EVEN when rcu_call_ready_event->value is already EV_SET (0):

(gdb) print rcu_call_ready_event
$11 = {value = 0, initialized = true}

(gdb) info break
Num Type Disp Enb Address What
1 hw watchpoint keep y rcu_call_ready_event
3 breakpoint keep n 0x0000aaaaaabd4108 qemu-thread-posix.c:414
        breakpoint already hit 23 times
4 breakpoint keep y 0x0000aaaaaabd4148 qemu-thread-posix.c:424

IF I enable only rcu_call_ready_event HW watchpoint, nothing is triggered.

(gdb) watch *(rcu_call_ready_event->value)
Hardware watchpoint 6: *(rcu_call_ready_event->value)

not if I set it directly to QemuEvent->value...

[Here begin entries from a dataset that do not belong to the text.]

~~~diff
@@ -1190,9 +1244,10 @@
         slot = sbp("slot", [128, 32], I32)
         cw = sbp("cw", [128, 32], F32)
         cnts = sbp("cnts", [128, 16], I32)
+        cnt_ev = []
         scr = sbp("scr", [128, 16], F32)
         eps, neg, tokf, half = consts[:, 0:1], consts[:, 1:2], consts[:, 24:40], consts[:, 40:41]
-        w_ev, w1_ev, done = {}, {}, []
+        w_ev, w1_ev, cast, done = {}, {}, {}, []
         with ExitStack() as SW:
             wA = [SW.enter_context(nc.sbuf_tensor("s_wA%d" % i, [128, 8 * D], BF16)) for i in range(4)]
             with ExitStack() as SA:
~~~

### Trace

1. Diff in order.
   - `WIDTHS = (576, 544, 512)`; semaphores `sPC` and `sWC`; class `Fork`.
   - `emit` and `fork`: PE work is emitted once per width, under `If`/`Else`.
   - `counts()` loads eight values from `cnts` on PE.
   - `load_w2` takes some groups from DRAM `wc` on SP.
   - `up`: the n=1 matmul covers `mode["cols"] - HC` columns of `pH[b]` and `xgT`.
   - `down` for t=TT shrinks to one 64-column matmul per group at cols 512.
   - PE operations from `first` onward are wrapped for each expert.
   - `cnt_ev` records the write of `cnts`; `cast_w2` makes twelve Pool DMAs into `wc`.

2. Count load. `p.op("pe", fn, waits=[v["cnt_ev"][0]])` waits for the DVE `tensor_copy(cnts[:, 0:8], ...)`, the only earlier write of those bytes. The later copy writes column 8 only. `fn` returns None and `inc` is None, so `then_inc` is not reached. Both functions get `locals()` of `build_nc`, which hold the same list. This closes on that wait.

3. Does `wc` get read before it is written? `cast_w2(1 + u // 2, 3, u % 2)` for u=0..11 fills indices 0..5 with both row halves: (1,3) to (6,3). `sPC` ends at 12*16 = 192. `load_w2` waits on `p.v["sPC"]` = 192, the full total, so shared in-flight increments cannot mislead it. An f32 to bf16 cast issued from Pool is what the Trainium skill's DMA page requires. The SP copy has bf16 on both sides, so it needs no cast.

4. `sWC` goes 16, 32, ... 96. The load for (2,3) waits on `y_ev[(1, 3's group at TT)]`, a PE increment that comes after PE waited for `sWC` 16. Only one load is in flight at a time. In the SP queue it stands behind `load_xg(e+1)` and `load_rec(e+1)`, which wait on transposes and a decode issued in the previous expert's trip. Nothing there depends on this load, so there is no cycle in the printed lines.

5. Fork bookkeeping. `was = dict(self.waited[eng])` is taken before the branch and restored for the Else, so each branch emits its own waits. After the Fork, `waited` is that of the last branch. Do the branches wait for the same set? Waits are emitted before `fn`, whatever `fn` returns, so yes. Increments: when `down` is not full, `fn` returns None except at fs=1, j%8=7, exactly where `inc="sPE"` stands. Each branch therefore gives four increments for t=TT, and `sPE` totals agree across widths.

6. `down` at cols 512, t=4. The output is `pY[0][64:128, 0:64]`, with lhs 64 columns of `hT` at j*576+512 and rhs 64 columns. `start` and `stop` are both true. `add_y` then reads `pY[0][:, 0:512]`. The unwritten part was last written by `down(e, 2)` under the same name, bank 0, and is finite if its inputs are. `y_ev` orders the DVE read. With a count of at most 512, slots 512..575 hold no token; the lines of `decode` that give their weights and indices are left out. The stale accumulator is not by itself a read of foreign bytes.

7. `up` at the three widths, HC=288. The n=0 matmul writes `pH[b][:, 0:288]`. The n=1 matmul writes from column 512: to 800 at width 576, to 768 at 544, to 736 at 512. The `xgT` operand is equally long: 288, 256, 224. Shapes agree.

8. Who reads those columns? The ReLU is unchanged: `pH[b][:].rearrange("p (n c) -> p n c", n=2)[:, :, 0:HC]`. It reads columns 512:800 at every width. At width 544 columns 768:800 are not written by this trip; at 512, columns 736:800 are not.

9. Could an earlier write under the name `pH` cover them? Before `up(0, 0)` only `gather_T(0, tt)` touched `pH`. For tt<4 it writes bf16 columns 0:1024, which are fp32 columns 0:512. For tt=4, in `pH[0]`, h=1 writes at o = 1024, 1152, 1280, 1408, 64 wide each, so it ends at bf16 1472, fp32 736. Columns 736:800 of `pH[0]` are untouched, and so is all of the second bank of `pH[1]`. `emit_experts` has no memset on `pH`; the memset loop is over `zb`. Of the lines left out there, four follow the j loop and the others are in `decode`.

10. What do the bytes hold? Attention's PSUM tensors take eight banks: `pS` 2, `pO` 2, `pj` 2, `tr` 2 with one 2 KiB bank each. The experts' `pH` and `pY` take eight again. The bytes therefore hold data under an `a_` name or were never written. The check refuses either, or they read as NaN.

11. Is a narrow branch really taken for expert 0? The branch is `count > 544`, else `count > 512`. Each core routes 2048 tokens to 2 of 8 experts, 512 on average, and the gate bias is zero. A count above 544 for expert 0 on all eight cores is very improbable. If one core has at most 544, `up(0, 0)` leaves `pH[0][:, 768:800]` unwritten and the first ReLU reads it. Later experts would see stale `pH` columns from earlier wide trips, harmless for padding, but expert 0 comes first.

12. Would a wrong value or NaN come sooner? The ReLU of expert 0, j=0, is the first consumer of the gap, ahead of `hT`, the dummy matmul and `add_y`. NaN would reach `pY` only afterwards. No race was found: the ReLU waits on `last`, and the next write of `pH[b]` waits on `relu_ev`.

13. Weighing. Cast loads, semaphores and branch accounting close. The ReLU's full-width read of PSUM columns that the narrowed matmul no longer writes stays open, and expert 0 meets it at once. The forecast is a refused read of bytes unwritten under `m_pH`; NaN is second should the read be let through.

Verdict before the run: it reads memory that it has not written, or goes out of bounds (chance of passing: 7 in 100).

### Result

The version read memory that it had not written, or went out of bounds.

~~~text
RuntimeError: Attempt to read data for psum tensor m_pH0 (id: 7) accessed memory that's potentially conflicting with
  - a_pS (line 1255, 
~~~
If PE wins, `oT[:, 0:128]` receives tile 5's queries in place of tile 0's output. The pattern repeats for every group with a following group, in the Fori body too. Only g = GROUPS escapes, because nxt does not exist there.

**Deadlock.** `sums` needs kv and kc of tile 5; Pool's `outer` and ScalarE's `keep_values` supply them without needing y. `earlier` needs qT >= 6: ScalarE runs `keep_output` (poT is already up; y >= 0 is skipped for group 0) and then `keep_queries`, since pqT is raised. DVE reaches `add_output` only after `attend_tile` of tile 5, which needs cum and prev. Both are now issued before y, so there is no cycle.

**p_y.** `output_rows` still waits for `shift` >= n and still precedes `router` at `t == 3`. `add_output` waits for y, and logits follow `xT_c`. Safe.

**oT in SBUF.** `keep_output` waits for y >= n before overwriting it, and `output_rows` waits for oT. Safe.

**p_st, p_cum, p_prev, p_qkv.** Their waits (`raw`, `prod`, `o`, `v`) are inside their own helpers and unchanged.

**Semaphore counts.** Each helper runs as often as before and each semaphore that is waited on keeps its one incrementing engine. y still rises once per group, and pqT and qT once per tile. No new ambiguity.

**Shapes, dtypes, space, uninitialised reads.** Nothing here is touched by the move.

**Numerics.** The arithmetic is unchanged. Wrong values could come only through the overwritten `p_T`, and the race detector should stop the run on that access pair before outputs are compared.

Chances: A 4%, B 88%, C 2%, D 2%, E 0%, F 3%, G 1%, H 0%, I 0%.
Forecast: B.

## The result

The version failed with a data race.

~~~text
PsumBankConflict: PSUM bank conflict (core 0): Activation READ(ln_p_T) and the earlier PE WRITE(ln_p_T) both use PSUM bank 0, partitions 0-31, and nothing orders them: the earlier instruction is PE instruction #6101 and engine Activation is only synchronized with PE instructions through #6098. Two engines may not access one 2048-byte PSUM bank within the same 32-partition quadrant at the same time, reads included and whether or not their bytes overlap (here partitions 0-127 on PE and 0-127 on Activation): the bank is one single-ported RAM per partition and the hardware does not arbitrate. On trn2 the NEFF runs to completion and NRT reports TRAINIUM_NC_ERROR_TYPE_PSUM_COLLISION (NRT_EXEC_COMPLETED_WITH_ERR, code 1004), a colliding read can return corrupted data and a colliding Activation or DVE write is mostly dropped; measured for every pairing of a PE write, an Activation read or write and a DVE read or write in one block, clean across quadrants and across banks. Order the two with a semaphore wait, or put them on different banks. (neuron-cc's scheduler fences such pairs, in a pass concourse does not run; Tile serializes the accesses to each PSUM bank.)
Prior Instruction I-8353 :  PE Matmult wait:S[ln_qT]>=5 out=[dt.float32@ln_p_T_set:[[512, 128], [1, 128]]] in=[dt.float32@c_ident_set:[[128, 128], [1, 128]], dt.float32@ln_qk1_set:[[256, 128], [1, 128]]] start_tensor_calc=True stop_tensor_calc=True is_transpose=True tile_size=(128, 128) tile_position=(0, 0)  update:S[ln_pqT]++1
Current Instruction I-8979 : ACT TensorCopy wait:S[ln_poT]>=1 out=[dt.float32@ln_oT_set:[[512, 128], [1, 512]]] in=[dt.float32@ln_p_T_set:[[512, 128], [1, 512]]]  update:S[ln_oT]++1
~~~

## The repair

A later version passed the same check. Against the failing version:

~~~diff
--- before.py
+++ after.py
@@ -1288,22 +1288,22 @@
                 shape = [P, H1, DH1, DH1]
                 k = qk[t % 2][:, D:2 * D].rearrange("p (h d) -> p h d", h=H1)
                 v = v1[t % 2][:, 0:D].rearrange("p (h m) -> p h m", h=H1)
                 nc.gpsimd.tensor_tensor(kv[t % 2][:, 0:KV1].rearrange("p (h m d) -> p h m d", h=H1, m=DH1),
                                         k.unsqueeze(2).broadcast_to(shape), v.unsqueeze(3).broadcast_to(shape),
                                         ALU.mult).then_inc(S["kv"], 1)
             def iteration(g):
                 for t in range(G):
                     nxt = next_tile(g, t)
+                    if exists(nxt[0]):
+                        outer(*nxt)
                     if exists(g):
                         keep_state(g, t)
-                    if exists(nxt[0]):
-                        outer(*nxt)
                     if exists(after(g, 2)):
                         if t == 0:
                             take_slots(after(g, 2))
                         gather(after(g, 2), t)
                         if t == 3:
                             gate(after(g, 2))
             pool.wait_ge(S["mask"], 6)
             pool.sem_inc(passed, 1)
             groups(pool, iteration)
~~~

    assert(ev->initialized);
    value = atomic_read(&ev->value);
    smp_mb_acquire();
    if (value == EV_SET) {
        atomic_or(&ev->value, EV_FREE);
    }

meaning that "value" and "ev->value" might have a diff value... is that so ?

(gdb) print value
$14 = <optimized out>

can't say.. checking registers AND stack:

       0x0000aaaaaabd4100 <+16>: cbz w1, 0xaaaaaabd4108 <qemu_event_reset+24>
       0x0000aaaaaabd4104 <+20>: ret
       0x0000aaaaaabd4108 <+24>: ldaxr w1, [x0]
       0x0000aaaaaabd410c <+28>: orr w1, w1, #0x1
    => 0x0000aaaaaabd4110 <+32>: stlxr w2, w1, [x0]
       0x0000aaaaaabd4114 <+36>: cbnz w2, 0xaaaaaabd4108

x0 0xaaaaaac87ce8 187649986428136
x1 0x1 1
x2 0x1 1
x3 0x0 0
x4 0xffffbec61e98 281473882398360
x5 0xffffbec61c90 281473882397840
x6 0xffffbec61c90 281473882397840
x7 0x1 1
x8 0x65 101
x9 0x0 0
x10 0x0 0
x11 0x0 0
x12 0xffffbec61d90 281473882398096
x13 0x0 0
x14 0x0 0
x15 0x2 2
x16 0xffffbf67ccf0 281473892994288
x17 0xffffbf274938 281473888766264
x18 0x23f 575
x19 0x0 0
x20 0xaaaaaac87ce8 187649986428136
x21 0x0 0
x22 0xfffffffff5bf 281474976708031
x23 0xaaaaaac87ce0 187649986428128
x24 0xaaaaaac29000 187649986039808
x25 0xfffffffff658 281474976708184
x26 0x1000 4096
x27 0xffffbf28c000 281473888862208
x28 0xffffbec61d90 281473882398096
x29 0xffffbec61420 281473882395680
x30 0xaaaaaabedff8 187649985798136
sp 0xffffbec61420 0xffffbec61420
pc 0xaaaaaabd4110 0xaaaaaabd4110 <qemu_event_reset+32>
cpsr 0x0 [ EL=0 ]
fpsr 0x0 0
fpcr 0x0 0

AND the ORR instruction is ALWAYS being executed against 0x1 (not 0x0, which is what I just changed by changing .value):

(gdb) print value
$14 = <optimized out>

       0x0000aaaaaabd410c <+28>: orr w1, w1, #0x1

#0x1 is being used instead of contents of "value" local variable (volatile).

I'll recompile QEMU flagging all those local "unsigned value" variables as being volatile and check if optimization changes. Or even try to disable optimizations.